Linux Server Setup - Production-Ready Configuration

Linux Server Setup - Production-Ready Configuration

This guide walks through setting up Update-Watcher on a Linux production server with proper security boundaries. The result is a dedicated system user with minimal permissions that runs automated update checks on a daily schedule.

Step 1: Create a Dedicated System User

Create a system user with no login shell and a home directory for storing state:

Terminal
sudo useradd -r -s /usr/sbin/nologin -m -d /var/lib/update-watcher update-watcher
FlagPurpose
-rCreate a system account (low UID, no aging).
-s /usr/sbin/nologinPrevent interactive login.
-m -d /var/lib/update-watcherCreate a home directory for the user.

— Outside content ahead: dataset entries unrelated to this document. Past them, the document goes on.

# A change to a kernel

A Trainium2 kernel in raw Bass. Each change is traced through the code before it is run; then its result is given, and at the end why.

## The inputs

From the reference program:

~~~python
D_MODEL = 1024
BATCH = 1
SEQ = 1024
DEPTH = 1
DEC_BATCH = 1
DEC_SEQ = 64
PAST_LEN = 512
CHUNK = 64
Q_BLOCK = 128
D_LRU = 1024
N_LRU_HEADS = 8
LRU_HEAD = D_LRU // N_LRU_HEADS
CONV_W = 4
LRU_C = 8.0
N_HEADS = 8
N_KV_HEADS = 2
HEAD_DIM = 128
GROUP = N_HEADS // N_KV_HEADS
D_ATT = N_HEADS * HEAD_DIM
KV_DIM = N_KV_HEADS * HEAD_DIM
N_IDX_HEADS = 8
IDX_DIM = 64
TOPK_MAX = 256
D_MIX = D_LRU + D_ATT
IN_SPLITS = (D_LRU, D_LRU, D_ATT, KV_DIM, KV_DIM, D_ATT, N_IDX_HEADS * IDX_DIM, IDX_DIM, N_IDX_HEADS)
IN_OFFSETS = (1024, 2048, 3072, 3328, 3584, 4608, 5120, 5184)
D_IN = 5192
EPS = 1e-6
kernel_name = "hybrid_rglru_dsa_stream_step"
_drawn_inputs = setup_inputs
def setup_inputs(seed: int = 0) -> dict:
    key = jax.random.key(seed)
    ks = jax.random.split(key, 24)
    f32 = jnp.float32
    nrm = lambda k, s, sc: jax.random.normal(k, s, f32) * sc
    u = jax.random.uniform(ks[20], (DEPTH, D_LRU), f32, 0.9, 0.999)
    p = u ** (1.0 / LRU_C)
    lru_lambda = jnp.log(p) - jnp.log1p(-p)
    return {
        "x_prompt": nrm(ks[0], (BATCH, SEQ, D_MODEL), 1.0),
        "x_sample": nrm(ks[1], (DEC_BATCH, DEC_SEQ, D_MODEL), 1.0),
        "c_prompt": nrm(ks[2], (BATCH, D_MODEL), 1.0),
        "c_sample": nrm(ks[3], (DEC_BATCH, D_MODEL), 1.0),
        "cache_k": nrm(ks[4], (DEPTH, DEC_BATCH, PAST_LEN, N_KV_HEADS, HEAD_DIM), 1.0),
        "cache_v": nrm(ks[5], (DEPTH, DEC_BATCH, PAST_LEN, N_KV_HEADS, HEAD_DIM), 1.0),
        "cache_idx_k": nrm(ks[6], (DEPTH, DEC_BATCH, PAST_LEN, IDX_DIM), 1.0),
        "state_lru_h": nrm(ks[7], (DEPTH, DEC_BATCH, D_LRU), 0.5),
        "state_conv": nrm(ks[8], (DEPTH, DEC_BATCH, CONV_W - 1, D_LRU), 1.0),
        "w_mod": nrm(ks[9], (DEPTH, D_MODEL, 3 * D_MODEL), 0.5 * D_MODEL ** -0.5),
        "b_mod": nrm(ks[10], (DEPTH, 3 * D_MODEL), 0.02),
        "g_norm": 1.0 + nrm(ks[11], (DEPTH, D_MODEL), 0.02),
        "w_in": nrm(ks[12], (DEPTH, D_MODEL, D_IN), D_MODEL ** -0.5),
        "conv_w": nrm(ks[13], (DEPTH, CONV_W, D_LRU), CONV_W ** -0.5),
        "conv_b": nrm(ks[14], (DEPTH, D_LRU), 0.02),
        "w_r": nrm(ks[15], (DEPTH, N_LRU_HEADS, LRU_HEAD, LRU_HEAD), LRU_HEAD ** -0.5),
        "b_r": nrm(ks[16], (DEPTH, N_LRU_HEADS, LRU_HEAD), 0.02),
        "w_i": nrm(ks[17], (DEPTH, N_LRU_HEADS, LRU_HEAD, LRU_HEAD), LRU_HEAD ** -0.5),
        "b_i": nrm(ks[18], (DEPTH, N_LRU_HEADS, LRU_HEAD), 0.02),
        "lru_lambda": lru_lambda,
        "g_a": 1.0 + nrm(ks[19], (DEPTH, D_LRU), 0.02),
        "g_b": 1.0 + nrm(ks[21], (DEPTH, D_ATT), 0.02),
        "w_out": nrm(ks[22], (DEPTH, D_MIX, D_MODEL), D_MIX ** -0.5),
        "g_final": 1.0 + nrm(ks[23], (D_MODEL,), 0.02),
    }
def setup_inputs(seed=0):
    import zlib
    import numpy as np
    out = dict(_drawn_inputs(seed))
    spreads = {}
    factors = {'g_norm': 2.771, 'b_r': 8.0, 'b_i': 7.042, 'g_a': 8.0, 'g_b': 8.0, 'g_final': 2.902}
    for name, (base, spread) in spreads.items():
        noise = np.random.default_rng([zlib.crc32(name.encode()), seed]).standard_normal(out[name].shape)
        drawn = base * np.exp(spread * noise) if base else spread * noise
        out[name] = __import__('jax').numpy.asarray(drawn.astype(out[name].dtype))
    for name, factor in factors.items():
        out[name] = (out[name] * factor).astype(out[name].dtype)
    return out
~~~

Step 2: Configuration Directory and Permissions

Create the configuration directory and set ownership:

Terminal
sudo mkdir -p /etc/update-watcher
sudo chown update-watcher:update-watcher /etc/update-watcher
sudo chmod 755 /etc/update-watcher

If a configuration file already exists, move it and set restrictive permissions:

Terminal
sudo mv config.yaml /etc/update-watcher/config.yaml
sudo chown update-watcher:update-watcher /etc/update-watcher/config.yaml
sudo chmod 600 /etc/update-watcher/config.yaml
The 600 permission ensures only the update-watcher user can read the file, which is important because it may contain webhook URLs, API tokens, and SMTP credentials.

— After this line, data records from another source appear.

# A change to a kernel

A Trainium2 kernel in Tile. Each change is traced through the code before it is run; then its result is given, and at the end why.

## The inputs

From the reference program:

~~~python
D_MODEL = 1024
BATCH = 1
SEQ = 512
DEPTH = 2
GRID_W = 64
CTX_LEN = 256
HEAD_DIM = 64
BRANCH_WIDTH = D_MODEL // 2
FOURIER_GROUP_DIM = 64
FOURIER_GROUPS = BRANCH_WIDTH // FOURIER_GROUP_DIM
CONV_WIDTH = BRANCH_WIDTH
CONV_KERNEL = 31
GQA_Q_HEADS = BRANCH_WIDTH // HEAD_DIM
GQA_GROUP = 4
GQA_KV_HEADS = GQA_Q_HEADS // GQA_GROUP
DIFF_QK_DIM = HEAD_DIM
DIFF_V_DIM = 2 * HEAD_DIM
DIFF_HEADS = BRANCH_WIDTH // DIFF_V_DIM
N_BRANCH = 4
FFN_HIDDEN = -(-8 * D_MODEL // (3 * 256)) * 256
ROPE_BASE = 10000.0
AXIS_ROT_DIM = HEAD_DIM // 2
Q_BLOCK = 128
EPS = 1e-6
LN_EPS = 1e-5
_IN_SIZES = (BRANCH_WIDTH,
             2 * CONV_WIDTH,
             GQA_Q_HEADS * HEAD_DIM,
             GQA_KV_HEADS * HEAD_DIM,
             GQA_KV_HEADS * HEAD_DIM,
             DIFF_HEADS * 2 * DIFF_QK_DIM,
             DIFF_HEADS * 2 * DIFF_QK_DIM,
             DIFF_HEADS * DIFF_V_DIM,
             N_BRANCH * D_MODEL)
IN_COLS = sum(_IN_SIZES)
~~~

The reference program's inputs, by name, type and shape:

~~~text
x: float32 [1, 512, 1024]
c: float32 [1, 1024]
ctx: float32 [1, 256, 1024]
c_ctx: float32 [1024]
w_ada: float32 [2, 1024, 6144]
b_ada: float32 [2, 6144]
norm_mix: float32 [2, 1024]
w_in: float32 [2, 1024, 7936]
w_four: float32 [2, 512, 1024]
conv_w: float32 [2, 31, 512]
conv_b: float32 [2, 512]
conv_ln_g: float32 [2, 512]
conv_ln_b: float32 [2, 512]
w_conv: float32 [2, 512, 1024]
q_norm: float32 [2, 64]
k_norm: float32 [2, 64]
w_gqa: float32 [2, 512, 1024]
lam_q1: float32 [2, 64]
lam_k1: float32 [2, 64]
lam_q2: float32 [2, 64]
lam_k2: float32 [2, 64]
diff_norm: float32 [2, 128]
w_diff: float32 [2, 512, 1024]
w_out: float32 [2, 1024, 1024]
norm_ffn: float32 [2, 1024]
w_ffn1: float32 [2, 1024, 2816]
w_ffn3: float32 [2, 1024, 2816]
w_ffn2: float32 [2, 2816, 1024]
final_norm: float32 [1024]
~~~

Step 3: Log File Setup (Optional)

If you want persistent logging beyond cron mail:

Terminal
sudo touch /var/log/update-watcher.log
sudo chown update-watcher:update-watcher /var/log/update-watcher.log
sudo chmod 644 /var/log/update-watcher.log

Then configure the log file path in your config:

config.yaml
settings:
  log_file: "/var/log/update-watcher.log"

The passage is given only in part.